The Future Of Supplier Collaboration: 9 Things CPOs Want Their Managers To Know Now

Sundar Kamak

As a sourcing or procurement manager, you may think there’s nothing new about supplier collaboration. Your chief procurement officer (CPO) most likely disagrees.
Forward-thinking CPOs acknowledge the benefit of supplier partnerships. They not only value collaboration, but require a revolution in how their buying organization conducts its business and operations. “Procurement must start looking to suppliers for inspiration and new capability, stop prescribing specifications and start tapping into the expertise of suppliers,” writes David Rae in Procurement Leaders. The CEO expects it of your CPO, and your CPO expects it of you. For sourcing managers, this can be a lot of pressure.

Here are nine things your CPO wants you to know about how supplier collaboration is changing – and why it matters to your company’s future and your own future.

1. The need for supplier collaboration in procurement is greater than ever

Over half (65%) of procurement practitioners say procurement at their company is becoming more collaborative with suppliers, according to The Future of Procurement, Making Collaboration Pay Off, by Oxford Economics. Why? Because the pace of business has increased exponentially, and businesses must be able to respond to new market demands with agility and innovation. In this climate, buyers are relying on suppliers more than ever before. And buyers aren’t collaborating with suppliers merely as providers of materials and goods, but as strategic partners that can help create products that are competitive differentiators.

Supplier collaboration itself isn’t new. What’s new is that it’s taken on a much greater urgency and importance.

2. You’re probably not realizing the full collective power of your supplier relationships

Supplier collaboration has always been a function of maintaining a delicate balance between demand and supply. For the most part, the primary focus of the supplier relationship is ensuring the right materials are available at the right time and location. However, sourcing managers with a narrow focus on delivery are missing out on one of the greatest advantages of forging collaborative supplier partnerships: an opportunity to drive synergies that are otherwise perceived as impossible within the confines of the business. The game-changer is when you drive those synergies with thousands, not hundreds of suppliers. Look at the Apple Store as a prime example of collaboration en masse. Without the apps, the iPhone is just another ordinary phone!

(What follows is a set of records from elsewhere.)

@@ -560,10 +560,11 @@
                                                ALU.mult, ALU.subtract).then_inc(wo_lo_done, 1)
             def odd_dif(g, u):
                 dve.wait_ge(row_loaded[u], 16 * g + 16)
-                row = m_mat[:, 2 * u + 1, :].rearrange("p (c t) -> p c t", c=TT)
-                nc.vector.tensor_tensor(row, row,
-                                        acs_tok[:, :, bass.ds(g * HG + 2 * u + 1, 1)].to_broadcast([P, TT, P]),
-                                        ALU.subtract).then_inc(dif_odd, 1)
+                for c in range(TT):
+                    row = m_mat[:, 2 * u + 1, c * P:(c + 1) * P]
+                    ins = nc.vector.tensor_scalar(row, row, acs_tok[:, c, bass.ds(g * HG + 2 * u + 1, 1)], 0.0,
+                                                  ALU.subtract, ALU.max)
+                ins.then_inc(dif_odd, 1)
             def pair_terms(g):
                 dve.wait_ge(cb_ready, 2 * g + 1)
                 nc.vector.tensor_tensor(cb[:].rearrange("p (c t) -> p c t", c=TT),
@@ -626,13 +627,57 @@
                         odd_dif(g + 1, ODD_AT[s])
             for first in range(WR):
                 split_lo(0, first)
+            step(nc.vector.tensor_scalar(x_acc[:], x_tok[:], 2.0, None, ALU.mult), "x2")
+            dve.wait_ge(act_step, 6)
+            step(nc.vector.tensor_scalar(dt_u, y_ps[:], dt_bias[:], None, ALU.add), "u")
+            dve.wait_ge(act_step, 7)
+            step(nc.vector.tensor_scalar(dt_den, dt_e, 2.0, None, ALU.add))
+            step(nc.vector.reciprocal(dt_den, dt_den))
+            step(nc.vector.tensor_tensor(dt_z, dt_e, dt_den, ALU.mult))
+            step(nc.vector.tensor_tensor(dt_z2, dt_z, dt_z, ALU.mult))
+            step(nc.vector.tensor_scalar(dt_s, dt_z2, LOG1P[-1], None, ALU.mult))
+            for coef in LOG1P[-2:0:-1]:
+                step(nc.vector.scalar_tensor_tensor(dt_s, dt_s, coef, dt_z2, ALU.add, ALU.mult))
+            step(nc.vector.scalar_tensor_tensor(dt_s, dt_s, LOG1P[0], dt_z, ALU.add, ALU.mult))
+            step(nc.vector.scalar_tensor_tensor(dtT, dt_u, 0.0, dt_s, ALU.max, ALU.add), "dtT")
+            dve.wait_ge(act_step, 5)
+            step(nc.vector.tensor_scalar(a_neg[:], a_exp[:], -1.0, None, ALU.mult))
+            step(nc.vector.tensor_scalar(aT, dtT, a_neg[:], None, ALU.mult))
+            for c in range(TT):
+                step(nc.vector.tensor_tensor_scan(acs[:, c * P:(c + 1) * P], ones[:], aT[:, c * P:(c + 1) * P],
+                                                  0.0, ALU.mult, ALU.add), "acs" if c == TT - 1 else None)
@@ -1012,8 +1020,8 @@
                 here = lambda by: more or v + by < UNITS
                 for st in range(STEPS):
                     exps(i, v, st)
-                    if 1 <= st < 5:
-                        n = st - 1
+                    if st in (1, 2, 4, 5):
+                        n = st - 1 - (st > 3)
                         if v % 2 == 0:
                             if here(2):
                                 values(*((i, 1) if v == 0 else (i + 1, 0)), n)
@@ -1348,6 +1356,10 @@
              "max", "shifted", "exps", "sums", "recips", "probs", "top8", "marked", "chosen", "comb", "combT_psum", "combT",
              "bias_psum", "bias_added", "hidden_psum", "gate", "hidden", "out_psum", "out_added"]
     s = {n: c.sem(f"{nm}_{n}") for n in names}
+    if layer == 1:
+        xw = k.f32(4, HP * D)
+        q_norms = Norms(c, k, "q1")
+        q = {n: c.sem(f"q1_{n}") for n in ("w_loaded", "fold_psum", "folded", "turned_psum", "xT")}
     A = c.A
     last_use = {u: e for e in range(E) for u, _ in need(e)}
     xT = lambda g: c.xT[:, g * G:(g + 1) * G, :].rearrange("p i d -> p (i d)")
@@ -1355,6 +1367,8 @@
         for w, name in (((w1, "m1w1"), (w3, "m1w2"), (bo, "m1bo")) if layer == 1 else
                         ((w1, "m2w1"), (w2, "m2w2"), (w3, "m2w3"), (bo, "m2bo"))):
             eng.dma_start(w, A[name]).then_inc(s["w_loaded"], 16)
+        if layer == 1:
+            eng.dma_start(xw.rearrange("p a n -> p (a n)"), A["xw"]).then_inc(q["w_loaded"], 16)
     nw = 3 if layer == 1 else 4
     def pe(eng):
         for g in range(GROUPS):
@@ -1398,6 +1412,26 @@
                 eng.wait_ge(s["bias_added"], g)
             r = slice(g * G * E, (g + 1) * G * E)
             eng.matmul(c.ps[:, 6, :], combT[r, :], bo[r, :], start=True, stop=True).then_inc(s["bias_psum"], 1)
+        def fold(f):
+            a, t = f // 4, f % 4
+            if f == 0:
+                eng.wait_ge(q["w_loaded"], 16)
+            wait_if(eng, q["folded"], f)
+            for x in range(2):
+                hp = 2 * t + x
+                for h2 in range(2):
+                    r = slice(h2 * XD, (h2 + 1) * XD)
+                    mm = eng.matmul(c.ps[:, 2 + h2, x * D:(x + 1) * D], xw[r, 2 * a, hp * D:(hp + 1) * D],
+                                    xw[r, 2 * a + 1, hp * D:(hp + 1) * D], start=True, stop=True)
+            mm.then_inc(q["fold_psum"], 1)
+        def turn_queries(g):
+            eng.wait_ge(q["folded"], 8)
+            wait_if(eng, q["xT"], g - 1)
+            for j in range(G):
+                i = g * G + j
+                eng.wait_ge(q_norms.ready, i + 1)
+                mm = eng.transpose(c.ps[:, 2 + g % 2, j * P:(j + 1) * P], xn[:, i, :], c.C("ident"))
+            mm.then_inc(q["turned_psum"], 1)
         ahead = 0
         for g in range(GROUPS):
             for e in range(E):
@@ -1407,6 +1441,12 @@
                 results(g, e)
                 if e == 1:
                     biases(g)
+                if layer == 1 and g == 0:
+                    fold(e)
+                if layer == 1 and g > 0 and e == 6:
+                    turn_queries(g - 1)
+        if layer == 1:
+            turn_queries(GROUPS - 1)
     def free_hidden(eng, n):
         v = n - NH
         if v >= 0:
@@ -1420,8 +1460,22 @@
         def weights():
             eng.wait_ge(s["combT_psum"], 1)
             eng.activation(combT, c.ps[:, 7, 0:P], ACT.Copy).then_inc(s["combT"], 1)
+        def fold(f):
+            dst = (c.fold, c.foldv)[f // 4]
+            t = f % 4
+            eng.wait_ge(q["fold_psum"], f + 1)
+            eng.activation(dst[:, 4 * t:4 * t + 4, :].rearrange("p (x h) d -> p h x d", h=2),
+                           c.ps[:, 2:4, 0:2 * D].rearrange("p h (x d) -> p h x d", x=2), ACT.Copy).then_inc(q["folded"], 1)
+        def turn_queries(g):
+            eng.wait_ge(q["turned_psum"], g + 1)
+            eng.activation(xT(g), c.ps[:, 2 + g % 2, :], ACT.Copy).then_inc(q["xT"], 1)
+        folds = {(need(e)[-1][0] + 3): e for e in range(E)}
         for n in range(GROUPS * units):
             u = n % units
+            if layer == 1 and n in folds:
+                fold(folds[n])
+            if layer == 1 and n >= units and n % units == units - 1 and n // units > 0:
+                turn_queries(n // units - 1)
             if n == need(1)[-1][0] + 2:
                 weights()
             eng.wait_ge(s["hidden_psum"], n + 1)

3. Collaboration comes in more than one flavor

Suppliers don’t just collaborate with you to provide a critical component or service. They also work with your engineers to help ensure costs are optimized from the buyer’s perspective as well as the supplier’s side. They may even take over the provisioning of an entire end-to-end solution. Or co-design with your R&D team through joint research and development. These forms of collaboration aren’t new, but they are becoming more common and more critical. And they are becoming more impactful, because once you start extending any of these collaboration models to more and more suppliers, your capabilities as a business increase by orders of magnitude. If one good supplier can enable your company to build its brand, expand its reach, and establish its position as a market leader – imagine what’s possible when you work collaboratively with hundreds or thousands of suppliers.

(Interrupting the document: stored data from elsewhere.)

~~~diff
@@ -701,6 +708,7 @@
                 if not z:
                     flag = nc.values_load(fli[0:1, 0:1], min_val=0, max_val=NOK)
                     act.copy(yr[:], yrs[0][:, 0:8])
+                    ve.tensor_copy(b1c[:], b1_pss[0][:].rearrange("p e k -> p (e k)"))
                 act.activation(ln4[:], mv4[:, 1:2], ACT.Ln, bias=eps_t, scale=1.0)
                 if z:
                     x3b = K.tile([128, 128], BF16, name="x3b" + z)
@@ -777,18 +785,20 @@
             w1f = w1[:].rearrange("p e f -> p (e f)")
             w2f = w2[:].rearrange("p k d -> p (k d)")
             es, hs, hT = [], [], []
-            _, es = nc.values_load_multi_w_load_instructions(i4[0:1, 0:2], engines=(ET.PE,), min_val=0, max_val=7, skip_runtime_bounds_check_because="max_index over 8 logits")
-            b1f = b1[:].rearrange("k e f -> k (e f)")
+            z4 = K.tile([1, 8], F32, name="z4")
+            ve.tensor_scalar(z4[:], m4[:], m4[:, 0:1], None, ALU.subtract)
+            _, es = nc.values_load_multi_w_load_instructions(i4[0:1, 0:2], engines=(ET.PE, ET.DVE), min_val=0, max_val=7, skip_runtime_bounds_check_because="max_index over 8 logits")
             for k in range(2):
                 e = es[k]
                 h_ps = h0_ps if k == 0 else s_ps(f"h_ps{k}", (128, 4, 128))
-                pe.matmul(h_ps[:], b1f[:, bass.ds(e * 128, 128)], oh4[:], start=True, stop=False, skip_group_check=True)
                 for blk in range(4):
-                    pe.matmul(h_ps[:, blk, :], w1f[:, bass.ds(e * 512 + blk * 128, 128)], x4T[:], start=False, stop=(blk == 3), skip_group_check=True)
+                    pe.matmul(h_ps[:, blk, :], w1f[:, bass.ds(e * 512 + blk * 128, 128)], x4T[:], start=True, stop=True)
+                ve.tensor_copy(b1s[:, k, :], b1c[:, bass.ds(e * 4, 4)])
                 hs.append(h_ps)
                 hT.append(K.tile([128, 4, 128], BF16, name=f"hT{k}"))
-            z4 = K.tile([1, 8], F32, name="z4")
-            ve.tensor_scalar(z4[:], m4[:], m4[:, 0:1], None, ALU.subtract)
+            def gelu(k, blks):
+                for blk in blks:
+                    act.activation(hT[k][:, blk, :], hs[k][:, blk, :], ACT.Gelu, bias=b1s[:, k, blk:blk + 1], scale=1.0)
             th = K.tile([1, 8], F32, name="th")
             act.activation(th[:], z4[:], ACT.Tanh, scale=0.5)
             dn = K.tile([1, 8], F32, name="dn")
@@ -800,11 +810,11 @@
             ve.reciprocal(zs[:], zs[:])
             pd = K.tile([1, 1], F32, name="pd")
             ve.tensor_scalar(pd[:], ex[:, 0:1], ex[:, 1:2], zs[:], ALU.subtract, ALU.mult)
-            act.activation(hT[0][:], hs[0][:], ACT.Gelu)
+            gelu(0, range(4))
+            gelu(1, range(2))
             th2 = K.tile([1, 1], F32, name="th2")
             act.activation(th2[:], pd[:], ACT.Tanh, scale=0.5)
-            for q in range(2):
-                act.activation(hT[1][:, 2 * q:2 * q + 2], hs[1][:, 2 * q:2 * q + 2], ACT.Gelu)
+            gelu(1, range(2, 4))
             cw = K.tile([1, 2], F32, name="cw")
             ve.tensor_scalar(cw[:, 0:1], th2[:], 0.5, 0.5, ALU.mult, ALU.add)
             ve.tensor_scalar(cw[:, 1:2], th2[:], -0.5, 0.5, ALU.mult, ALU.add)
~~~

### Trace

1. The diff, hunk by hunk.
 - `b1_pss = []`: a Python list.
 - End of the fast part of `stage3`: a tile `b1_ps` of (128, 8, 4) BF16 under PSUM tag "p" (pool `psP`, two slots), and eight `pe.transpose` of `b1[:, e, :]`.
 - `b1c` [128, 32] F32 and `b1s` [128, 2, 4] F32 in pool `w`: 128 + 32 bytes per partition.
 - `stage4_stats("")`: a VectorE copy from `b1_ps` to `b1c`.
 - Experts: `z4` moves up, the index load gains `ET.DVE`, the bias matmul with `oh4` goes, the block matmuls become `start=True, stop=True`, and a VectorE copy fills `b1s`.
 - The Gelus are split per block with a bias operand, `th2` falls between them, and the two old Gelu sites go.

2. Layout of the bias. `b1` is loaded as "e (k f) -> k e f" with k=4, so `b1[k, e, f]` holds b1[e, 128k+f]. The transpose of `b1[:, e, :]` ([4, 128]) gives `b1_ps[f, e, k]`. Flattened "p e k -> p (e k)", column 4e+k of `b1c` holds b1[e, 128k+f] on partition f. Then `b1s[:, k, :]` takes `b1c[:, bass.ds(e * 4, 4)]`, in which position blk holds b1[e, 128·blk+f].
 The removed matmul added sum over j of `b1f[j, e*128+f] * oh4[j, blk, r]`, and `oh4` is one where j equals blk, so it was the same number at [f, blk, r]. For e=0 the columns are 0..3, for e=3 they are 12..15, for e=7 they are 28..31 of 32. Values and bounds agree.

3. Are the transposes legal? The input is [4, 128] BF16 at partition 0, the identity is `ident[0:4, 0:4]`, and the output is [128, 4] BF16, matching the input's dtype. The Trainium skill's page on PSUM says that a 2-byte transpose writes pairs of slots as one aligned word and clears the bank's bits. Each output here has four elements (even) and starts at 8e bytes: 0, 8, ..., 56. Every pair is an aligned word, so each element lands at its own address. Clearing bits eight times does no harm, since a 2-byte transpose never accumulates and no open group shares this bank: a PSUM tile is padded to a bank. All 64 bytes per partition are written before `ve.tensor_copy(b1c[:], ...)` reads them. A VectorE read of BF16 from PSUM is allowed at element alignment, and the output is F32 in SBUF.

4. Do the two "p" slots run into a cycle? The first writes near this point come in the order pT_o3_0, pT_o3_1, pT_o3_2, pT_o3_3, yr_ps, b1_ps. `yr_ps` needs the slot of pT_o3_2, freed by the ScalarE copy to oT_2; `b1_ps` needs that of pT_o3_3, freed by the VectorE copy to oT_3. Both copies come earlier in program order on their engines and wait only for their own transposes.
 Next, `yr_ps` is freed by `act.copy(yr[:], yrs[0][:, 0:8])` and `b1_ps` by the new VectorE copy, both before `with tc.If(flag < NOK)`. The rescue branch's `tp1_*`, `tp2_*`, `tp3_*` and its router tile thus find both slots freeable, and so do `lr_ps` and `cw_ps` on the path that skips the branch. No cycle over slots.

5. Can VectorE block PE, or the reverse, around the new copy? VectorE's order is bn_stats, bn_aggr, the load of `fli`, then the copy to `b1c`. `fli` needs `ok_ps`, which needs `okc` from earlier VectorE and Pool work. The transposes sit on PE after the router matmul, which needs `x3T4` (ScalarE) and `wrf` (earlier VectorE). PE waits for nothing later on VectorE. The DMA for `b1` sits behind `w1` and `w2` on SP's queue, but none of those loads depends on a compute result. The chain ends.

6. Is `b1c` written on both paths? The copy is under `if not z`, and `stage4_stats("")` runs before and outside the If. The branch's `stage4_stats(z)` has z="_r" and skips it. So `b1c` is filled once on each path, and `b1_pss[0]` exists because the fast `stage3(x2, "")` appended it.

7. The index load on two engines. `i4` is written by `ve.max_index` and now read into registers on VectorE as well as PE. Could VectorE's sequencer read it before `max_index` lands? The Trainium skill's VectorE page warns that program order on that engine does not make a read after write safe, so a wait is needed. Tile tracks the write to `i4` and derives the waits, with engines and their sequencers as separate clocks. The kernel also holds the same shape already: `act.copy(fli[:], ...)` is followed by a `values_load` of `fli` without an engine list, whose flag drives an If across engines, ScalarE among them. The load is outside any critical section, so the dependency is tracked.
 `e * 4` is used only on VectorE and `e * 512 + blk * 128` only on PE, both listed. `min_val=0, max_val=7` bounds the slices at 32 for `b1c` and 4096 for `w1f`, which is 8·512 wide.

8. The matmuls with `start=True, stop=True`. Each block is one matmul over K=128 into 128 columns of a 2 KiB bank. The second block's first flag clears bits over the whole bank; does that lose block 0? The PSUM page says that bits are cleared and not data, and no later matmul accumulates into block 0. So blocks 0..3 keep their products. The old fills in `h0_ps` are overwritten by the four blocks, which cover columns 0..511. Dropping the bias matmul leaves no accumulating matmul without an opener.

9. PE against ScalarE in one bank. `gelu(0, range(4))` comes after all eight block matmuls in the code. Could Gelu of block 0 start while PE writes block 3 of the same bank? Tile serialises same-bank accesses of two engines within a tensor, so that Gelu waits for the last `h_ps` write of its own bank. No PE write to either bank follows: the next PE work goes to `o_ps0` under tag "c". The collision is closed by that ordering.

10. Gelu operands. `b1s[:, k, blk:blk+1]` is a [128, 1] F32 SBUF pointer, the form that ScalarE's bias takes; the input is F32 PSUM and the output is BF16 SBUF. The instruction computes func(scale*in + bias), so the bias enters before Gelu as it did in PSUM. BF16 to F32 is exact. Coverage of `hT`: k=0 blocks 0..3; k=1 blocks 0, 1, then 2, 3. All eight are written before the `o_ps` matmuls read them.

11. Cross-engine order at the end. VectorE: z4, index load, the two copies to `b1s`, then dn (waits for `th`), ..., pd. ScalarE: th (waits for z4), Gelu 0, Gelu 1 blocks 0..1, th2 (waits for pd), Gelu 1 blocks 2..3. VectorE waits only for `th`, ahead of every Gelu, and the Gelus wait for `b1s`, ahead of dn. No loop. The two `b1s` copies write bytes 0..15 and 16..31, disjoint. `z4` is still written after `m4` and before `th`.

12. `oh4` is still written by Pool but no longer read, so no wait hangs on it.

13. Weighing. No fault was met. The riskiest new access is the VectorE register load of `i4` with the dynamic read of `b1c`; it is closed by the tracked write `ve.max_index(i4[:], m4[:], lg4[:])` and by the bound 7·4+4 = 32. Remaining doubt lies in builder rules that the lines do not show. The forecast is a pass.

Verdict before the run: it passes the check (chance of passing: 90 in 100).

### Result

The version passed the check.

4. Keeping product sustainability top of mind pays off

Facing increasing demand for sustainable products and production, companies are relying on suppliers to answer this new market requirement.

As a sourcing manager, you may need to go outside your comfort zone to think about new, innovative ways to collaborate for achieving sustainability. Recently, I heard from an acquaintance who is a CPO of a leading services company. His organization is currently collaborating with one of the largest suppliers in the world to adhere to regulatory mandates and consumer demand for “lean and green” lightbulbs. Although this approach was interesting to me, what really struck me was his observation on how this co-innovation with the supplier is spawning cost and resource optimization and the delivery of competitive products. As reported by Andrew Winston in The Harvard Business Review, Target and Walmart partnered to launch the Personal Care Sustainability Summit last year. So even competitors are collaborating with each other and with their suppliers in the name of sustainability.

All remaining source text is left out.